# WHAT TO WORK ON
Among the entries below, please repeat exactly and only the lines from the line containing "writes columns 32t..32t+7." to the line containing "3. Does b1z", both lines included.

# SUPPLIED RECORDS
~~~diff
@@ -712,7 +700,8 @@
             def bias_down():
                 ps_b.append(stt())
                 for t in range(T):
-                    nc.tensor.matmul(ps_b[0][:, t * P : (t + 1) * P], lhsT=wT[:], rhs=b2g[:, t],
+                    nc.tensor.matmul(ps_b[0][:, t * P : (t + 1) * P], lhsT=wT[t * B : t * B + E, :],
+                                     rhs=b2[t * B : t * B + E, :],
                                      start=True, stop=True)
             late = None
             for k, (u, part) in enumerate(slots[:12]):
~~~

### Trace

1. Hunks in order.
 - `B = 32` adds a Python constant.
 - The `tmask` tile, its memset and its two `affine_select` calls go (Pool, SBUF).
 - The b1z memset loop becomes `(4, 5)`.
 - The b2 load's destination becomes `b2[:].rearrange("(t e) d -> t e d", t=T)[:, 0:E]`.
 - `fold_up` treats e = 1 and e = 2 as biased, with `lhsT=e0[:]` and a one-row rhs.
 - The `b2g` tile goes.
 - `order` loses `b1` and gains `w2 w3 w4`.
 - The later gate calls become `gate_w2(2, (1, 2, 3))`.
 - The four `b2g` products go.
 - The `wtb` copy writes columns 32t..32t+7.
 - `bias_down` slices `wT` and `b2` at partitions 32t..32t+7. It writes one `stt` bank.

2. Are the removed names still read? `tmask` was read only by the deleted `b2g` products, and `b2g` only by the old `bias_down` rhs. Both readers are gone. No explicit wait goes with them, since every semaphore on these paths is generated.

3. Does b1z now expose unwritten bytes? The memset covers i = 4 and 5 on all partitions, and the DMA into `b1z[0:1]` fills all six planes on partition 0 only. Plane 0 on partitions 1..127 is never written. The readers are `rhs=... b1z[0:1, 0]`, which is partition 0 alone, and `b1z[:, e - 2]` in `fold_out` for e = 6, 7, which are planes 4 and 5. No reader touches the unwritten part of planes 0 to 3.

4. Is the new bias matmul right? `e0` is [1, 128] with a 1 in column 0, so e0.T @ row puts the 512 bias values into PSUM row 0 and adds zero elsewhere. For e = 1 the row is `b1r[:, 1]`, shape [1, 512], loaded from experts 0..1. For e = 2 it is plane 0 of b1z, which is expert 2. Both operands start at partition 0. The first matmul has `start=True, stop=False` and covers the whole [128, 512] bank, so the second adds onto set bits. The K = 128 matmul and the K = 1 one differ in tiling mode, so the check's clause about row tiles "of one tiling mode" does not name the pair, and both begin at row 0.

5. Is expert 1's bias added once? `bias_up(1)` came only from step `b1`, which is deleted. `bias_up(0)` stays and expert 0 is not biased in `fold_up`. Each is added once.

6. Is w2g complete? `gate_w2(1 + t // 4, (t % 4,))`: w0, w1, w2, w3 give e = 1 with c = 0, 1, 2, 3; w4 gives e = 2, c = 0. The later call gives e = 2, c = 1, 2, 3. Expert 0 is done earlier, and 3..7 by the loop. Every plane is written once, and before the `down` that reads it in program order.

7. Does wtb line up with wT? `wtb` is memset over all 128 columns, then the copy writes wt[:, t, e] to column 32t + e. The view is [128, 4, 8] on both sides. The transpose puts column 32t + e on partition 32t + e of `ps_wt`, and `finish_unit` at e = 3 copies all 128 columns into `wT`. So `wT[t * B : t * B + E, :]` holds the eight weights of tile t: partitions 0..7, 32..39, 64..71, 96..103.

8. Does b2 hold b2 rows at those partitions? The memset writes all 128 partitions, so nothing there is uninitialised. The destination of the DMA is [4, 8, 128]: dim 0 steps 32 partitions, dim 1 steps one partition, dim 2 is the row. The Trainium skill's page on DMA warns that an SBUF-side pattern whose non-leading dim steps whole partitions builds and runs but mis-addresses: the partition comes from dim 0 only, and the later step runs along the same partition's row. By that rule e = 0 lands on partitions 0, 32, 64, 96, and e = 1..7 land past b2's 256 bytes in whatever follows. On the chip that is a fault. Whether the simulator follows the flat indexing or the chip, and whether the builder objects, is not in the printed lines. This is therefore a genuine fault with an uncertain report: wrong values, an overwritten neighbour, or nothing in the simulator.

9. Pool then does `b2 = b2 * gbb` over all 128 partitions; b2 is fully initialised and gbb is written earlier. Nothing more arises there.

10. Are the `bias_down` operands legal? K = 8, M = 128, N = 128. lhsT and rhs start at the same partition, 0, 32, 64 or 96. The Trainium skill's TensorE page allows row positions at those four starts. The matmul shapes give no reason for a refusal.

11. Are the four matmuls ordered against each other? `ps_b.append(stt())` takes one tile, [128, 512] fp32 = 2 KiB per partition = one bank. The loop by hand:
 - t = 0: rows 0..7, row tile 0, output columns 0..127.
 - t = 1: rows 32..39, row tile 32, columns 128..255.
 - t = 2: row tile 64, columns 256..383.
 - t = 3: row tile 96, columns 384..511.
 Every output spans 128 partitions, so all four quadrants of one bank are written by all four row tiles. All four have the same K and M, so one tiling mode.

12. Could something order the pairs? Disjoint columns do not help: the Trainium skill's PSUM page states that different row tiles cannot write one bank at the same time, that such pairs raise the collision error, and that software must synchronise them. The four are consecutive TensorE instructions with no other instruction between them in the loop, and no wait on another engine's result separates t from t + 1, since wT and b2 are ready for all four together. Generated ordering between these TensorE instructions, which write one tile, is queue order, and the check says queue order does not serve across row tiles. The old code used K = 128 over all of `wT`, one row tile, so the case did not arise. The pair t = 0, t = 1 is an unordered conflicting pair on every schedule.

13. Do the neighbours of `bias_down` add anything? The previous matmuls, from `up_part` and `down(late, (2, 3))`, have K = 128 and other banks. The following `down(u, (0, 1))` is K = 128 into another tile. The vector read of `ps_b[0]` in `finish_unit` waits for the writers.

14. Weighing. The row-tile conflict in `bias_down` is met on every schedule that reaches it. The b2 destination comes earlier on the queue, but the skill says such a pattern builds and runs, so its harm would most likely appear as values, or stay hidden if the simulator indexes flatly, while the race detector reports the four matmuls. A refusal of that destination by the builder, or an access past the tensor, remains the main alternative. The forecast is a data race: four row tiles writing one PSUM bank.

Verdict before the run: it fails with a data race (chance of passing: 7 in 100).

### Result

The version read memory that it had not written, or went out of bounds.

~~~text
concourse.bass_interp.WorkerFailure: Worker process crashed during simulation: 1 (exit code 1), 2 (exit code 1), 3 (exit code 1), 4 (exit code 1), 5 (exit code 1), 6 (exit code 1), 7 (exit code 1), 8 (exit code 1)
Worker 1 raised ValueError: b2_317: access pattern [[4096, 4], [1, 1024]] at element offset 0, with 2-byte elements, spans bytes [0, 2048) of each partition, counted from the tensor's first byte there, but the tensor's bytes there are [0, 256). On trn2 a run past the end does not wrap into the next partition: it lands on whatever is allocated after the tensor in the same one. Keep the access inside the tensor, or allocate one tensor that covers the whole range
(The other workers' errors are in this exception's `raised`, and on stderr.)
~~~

# RESULT OF THIS TASK
 - The `wtb` copy writes columns 32t..32t+7.
 - `bias_down` slices `wT` and `b2` at partitions 32t..32t+7. It writes one `stt` bank.

2. Are the removed names still read? `tmask` was read only by the deleted `b2g` products, and `b2g` only by the old `bias_down` rhs. Both readers are gone. No explicit wait goes with them, since every semaphore on these paths is generated.

3. Does b1z now expose unwritten bytes? The memset covers i = 4 and 5 on all partitions, and the DMA into `b1z[0:1]` fills all six planes on partition 0 only. Plane 0 on partitions 1..127 is never written. The readers are `rhs=... b1z[0:1, 0]`, which is partition 0 alone, and `b1z[:, e - 2]` in `fold_out` for e = 6, 7, which are planes 4 and 5. No reader touches the unwritten part of planes 0 to 3.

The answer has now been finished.